Die Misere beginnt mit der Trennung von Controllern und Kreativen. Wichtig ist deren Arbeitsteilung bei einem gemeinsamen Projekt. Es geht hier um Gemeinsamkeit und nicht um Hierarchie. Begeistern sich beide für eine Idee, ist das der Anfang des gemeinsamen Weges zur Realisierung.

"Mit viel Geld kann jeder“, war die Aussage eines alten erfolgreichen Filmarchitekten. „Machst du den Film für dich und nicht fürs Publikum, kauf dir ein Stück Leinwand, mal ein Bild, das ist billiger“, sagte während meines Studiums ein Altmeister des Kinos zu mir. Der freiwillige Gang ins Kino oder das freiwillige Einschalten des Fernsehgerätes bringt das Geld, das wir für unsere Filme brauchen. Es ist eine Binsenweisheit, dass Filme mit einem kleinen Budget Welterfolge wurden und sehr teure Filme floppten. Also steht am Anfang die Idee, die man einem Massenpublikum schenken will. Natürlich kann man auch nur die Hosen herunterlassen in der Hoffnung, genügend Leute bleiben stehen. Das wurde früher auf den Jahrmärkten so praktiziert, und wir erleben das auch heute noch im Kino und im Fernsehen. Tradition eben, das sage ich ohne Häme. Bleibt nun im Fernsehen der Programmumfang erhalten und die Budgets sinken, muss man das zur Kenntnis nehmen. Herausgefordert sind hier die Programmierer und Programmmacher: Wie viele billige Talks braucht der Zuschauer, wie viele Reihen, wie viele teure Events usw.?

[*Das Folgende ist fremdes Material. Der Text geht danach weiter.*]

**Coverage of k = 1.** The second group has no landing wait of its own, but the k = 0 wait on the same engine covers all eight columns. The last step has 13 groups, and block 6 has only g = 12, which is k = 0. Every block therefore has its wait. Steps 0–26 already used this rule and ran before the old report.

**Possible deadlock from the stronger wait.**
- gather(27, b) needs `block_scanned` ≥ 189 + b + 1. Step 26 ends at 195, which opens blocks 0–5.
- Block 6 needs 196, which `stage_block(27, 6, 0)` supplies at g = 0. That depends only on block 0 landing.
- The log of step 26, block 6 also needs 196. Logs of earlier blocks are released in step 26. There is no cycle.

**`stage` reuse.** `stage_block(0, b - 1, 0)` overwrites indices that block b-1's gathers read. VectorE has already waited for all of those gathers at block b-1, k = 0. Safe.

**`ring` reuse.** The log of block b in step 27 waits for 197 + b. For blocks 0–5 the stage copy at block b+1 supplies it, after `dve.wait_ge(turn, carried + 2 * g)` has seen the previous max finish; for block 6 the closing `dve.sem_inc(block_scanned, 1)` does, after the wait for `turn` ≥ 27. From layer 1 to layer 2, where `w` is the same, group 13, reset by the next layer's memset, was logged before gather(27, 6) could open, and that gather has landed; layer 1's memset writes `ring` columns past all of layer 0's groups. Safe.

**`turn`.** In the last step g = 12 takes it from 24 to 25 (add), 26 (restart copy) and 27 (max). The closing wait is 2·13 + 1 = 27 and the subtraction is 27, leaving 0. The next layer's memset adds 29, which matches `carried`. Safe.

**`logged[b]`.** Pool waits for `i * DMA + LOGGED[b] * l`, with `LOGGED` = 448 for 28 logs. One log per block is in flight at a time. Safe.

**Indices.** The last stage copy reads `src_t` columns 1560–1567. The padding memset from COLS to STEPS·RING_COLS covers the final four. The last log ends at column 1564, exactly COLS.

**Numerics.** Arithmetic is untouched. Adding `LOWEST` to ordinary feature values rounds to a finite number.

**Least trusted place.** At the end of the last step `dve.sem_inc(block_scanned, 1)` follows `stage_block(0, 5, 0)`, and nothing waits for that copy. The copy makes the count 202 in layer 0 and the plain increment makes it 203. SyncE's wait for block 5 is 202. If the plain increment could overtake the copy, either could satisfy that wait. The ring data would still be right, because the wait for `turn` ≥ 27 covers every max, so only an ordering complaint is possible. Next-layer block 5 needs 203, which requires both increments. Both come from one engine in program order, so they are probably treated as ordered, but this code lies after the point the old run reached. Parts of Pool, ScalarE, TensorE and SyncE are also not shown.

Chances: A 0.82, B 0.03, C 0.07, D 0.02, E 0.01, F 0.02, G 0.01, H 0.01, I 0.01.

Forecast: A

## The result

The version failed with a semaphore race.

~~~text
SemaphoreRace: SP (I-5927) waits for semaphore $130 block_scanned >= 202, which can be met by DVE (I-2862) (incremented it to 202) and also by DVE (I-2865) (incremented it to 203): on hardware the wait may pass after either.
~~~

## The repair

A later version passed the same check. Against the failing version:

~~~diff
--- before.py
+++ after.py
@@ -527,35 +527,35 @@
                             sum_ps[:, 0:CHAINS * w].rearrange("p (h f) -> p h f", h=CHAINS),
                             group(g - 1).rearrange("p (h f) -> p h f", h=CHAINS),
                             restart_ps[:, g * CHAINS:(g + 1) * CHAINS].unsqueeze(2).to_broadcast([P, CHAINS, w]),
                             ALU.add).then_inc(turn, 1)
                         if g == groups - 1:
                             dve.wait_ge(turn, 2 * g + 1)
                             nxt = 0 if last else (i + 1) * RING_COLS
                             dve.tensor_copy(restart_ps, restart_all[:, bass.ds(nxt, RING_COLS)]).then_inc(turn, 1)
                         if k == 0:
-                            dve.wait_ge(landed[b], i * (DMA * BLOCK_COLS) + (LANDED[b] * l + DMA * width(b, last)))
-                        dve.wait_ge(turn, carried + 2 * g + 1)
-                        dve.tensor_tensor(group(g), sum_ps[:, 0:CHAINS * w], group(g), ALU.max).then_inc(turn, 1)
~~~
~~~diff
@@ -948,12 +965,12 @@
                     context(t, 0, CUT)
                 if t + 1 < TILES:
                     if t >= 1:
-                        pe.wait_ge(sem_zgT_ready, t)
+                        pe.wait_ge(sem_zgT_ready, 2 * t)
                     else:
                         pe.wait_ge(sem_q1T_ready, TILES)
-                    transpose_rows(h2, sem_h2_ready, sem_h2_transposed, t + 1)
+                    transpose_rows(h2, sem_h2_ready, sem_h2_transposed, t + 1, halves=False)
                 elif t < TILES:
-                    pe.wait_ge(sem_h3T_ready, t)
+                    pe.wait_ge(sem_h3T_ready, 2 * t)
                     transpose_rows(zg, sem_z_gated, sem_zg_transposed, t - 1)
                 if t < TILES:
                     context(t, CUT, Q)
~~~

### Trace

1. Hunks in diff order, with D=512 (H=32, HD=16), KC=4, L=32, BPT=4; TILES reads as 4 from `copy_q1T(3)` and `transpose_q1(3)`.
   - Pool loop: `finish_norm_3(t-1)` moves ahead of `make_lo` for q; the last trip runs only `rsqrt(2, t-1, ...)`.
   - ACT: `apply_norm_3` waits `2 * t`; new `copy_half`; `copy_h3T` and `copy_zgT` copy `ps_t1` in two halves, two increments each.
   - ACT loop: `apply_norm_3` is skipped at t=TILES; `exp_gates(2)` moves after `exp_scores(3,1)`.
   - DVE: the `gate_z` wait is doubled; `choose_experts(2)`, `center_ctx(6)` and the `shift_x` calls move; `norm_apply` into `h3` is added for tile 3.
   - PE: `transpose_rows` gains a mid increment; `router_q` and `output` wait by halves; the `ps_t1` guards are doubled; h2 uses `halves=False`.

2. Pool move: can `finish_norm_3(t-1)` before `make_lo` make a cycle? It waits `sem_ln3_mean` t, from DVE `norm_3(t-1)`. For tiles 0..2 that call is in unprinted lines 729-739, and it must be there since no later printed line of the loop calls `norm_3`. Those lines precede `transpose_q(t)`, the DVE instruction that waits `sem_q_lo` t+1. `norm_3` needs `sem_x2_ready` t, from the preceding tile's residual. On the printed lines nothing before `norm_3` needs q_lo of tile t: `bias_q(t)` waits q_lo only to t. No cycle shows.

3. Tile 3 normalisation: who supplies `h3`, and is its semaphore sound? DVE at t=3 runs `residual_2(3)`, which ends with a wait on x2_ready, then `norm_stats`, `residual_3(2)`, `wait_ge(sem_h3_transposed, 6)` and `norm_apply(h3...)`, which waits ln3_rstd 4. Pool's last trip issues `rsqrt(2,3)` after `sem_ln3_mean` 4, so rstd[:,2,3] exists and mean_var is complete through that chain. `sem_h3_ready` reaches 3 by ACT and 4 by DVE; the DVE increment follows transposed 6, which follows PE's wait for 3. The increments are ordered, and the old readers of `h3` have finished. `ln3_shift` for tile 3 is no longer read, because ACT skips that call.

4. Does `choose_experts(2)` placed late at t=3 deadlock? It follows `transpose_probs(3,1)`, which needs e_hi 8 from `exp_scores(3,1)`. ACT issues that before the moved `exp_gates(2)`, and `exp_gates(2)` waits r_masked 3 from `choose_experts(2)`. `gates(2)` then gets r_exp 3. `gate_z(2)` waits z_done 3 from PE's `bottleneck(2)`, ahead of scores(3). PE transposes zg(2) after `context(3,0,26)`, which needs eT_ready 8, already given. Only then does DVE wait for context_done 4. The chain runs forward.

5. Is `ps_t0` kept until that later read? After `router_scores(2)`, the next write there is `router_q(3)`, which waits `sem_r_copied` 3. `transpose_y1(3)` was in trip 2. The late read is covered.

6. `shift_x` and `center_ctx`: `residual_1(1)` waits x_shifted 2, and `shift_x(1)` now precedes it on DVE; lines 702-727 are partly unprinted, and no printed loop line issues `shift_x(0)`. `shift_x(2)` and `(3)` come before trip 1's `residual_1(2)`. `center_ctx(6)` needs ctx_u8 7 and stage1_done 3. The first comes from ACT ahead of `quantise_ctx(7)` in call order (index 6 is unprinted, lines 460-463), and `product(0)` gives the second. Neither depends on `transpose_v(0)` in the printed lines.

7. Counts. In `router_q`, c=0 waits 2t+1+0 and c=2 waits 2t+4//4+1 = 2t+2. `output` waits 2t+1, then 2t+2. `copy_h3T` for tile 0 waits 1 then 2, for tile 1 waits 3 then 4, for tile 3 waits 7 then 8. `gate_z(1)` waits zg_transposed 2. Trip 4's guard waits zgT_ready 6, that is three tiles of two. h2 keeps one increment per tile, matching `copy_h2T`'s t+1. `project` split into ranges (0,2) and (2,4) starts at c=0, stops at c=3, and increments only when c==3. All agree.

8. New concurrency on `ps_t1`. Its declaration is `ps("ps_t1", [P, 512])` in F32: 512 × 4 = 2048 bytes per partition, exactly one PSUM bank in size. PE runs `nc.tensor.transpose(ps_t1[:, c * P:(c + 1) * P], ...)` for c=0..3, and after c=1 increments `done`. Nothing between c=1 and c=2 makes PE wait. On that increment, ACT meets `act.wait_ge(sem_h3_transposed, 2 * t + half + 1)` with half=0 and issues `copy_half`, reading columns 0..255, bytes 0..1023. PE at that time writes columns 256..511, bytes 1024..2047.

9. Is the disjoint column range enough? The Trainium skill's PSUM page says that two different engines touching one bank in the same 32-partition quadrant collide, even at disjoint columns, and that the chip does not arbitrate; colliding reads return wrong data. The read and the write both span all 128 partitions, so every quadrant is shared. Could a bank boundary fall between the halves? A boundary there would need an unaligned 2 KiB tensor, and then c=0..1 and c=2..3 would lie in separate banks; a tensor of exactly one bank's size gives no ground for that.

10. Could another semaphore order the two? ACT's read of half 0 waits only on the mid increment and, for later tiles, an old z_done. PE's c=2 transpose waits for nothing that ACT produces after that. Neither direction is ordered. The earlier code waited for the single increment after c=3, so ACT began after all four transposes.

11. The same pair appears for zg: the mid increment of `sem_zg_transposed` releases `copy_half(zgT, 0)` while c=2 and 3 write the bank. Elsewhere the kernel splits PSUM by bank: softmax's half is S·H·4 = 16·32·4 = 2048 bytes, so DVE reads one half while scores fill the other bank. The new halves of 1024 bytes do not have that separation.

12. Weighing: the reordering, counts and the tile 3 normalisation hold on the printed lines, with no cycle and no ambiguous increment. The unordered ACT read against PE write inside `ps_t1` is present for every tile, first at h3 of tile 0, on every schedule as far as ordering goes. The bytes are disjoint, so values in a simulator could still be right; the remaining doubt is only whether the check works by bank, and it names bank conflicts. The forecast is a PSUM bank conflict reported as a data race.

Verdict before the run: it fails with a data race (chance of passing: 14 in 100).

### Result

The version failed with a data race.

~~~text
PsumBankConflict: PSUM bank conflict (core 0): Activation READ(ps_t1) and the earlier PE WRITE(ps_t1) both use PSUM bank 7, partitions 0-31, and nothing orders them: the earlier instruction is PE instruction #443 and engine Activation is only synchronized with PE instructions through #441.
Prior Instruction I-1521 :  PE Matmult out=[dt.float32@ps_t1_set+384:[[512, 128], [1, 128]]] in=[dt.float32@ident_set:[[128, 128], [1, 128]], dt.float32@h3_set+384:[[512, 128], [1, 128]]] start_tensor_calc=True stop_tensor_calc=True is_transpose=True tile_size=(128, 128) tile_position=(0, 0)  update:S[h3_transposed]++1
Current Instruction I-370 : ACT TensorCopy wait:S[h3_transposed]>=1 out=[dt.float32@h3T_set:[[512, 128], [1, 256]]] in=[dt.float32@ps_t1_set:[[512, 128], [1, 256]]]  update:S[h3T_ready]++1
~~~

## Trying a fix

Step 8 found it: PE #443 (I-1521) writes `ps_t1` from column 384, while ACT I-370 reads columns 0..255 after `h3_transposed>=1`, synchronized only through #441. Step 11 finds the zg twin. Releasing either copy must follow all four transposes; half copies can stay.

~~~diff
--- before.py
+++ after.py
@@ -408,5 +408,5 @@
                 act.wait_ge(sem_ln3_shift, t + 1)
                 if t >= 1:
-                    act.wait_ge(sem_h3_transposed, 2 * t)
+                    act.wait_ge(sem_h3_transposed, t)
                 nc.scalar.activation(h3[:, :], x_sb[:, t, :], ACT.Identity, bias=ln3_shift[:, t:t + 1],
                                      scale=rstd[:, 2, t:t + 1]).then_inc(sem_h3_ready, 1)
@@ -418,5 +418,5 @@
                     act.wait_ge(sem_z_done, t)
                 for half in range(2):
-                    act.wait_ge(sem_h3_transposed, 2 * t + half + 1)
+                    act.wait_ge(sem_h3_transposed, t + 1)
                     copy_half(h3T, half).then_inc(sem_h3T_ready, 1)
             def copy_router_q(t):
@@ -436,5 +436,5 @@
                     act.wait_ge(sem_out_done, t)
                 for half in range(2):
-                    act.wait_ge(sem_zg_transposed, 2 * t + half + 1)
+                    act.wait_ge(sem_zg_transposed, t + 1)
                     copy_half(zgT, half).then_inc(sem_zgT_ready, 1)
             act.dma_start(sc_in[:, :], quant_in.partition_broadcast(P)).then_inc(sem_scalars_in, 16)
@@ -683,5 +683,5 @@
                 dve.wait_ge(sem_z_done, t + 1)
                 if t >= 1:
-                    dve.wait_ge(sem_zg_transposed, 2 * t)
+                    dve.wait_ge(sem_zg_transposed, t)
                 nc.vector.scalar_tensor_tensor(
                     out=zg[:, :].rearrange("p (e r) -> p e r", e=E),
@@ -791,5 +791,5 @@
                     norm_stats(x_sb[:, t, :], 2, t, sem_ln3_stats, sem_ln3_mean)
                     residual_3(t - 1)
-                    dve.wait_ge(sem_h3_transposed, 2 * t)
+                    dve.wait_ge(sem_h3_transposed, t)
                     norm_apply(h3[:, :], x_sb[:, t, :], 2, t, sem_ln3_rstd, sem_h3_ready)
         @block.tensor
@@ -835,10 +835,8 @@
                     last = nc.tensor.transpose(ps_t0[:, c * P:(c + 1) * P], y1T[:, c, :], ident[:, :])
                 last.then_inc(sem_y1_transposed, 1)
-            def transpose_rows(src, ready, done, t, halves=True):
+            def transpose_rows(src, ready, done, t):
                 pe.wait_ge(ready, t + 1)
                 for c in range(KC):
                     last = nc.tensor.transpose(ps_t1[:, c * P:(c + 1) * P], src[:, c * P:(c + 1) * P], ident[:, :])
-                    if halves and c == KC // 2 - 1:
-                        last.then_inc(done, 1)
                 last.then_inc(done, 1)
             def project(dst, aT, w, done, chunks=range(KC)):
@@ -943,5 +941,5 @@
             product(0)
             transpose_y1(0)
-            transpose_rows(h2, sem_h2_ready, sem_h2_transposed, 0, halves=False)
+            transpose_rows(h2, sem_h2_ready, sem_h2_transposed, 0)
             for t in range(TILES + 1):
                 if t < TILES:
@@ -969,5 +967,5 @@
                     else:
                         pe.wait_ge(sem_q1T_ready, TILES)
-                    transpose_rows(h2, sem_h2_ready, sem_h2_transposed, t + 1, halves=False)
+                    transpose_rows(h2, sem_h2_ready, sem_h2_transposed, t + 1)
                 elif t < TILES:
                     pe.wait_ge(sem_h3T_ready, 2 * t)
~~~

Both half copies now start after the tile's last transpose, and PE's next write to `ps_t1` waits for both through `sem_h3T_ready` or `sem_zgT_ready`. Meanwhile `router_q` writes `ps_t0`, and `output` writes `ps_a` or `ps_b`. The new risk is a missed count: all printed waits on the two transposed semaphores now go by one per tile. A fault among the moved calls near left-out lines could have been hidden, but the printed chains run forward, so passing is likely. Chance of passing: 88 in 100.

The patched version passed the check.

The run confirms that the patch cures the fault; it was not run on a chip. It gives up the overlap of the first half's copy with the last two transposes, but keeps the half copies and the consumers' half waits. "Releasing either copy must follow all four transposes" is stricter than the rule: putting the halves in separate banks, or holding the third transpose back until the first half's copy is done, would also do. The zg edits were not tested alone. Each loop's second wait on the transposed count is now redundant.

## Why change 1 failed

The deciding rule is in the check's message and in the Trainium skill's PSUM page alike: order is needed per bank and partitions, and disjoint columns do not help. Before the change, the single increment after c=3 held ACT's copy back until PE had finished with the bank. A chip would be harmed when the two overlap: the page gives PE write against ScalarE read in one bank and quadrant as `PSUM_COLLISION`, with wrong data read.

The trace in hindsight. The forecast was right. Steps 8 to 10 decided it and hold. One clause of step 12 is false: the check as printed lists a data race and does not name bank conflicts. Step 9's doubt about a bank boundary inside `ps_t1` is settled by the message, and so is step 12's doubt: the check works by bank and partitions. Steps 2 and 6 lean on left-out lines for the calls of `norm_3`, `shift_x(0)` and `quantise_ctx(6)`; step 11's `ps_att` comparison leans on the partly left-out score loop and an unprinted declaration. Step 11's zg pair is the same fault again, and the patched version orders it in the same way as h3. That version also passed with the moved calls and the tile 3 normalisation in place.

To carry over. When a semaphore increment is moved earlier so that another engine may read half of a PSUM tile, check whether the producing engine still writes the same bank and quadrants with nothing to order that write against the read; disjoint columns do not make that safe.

Die Programmmacher wissen, dass der Dreh kein Experimentierfeld ist, sondern disziplinierte, harte, professionelle, kreative Arbeit. Je professioneller, desto höher der Production Value. Professionalität heißt auch zu erkennen, welches Minimum bei welchen Produktionsbedingungen notwendig ist. Unter das Minimum darf man nicht gehen. Das bezieht sich auf die Drehtage, die Ausstattung usw. und verhält sich in den verschiedenen Genres natürlich unterschiedlich. Deshalb ist die gemeinsame Arbeit von Controllern und Kreativen entscheidend. Sprechen sie nicht die gleiche Sprache, wird es teuer – oder es kommt am Ende ein schlechter Film dabei heraus.

Wieso ist der Controller nicht kreativ? Als Controller bezeichne ich die Berufsgruppen, die sich mit den Geldflüssen und den technischen Abläufen einer Produktion beschäftigen. Denn jene Kollegen reden oft pauschal von „den Kreativen“, wenn sie Regie, Kamera usw. meinen. Warum schließen sie sich selbst von den Kreativen aus? Ein Controller ohne Kreativität sollte den Beruf wechseln.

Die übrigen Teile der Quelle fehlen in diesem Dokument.